Testing the efficacy of thalidomide analogs in conjunction with other drugs targeting different aspects of inflammation (i.e., RXR/PPARγ agonists) or neurodegeneration to enhance neuroprotective effects could also be taken into consideration. Furthermore, as enhancing oral bioavailability of the drug has been an issue due to low drug solubility, finding ways to enhance drug solubility while maintaining its oral delivery method is also critical. Delivering lower doses of thalidomide and analogs via solid dispersions is a potential alternative that can increase bioavailability (Barea et al., 2017), especially for patients with diminished drug absorption abilities.

Summary

Repurposing drugs already on the market and modifying existing pharmacologic structures could yield therapeutic interventions capable of meeting pressing needs for neurological disease. Among drugs already on the market, thalidomide has shown great success despite its controversial history, yielding several analogs that have been approved for the treatment of diseases ranging from multiple myeloma to arthritis. Recent clinical studies of thalidomide have demonstrated that its preclinical promise in animal models of neurodegeneration does not translate to human disease consequent to dose-limiting adverse actions. Translational studies of second, third and fourth generation drugs have yet to be undertaken, and there is recent promising preclinical data on pomalidomide that, if cross-validated, may be supportive of human trials. Small, open label clinical trials of the anti-TNF-α antibody strategy involving perispinal injection suggest that targeting TNF-α is a reasonable approach to potentially treat a range of neurodegenerative disorders. Recent medicinal chemistry studies on the backbone of the classical glutarimide and phthalimide moieties that are common to thalidomide, lenalidomide, and pomalidomide indicate that we can separate pharmacological actions from one another. By altering the chemical structure of thalidomide and its analogs, we may be able to increase potency and bioavailability of IMiDs, and reduce their adverse action, possibly expanding their use to target neuroinflammation to ameliorate symptoms of neurological disease and even slow their progression.

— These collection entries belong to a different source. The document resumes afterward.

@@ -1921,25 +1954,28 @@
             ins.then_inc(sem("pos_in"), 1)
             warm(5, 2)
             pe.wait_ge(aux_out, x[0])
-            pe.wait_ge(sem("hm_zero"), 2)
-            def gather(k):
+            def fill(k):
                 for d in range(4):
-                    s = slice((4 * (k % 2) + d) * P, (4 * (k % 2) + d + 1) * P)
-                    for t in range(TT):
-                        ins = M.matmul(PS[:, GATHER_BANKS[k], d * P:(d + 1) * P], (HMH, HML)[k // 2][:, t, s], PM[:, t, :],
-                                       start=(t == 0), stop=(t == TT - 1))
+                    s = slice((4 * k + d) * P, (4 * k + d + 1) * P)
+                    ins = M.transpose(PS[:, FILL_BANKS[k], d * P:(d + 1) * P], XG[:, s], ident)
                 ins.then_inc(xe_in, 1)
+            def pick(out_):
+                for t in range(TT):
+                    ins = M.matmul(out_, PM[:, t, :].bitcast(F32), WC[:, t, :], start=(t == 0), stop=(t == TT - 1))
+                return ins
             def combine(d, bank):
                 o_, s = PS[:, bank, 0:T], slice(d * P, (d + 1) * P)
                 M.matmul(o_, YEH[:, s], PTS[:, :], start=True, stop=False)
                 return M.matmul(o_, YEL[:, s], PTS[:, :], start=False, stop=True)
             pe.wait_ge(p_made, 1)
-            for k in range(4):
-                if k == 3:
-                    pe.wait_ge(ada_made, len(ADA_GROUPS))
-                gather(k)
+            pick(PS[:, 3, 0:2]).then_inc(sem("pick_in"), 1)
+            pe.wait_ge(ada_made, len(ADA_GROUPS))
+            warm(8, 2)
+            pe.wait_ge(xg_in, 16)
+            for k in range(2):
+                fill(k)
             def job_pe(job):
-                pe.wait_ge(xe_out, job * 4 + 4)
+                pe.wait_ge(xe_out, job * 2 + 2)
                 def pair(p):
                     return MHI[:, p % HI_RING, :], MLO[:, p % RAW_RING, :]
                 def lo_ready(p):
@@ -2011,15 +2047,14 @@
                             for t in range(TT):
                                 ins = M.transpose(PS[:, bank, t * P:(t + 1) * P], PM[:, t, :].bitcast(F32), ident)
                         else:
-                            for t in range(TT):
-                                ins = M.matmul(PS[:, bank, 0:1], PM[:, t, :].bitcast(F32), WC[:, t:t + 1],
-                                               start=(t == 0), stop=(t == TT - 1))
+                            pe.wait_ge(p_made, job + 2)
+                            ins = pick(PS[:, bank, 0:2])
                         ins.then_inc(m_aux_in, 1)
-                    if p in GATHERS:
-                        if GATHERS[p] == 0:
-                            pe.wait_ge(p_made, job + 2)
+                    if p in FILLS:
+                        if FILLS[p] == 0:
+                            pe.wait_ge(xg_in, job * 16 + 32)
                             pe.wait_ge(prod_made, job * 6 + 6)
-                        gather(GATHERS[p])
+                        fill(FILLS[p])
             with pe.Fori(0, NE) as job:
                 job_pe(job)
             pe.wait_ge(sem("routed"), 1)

Preclinical studies on TNF-α inhibition using thalidomide and IMiDs in models of diseases such as ALS, PD, AD, and TBI have shown promise, indicating the potential for the advancement of select members of this drug class from the bench to clinical trials and eventually, to the bedside of patients of neurological disease in need of treatment.

Author Contributions

YJ wrote the manuscript and designed the figures. NG provided input and revised the manuscript. DT and MS provided input and direction in structuring of the manuscript. MS provided the chemical structures of the IMiDs.

Conflict of Interest

NG and DT are named inventors on patents covering novel thalidomide analogs and have assigned all their rights to the National Institute on Aging, NIH. The remaining authors declare that the research was conducted in the absence of any commercial or financial relationships that could be construed as a potential conflict of interest.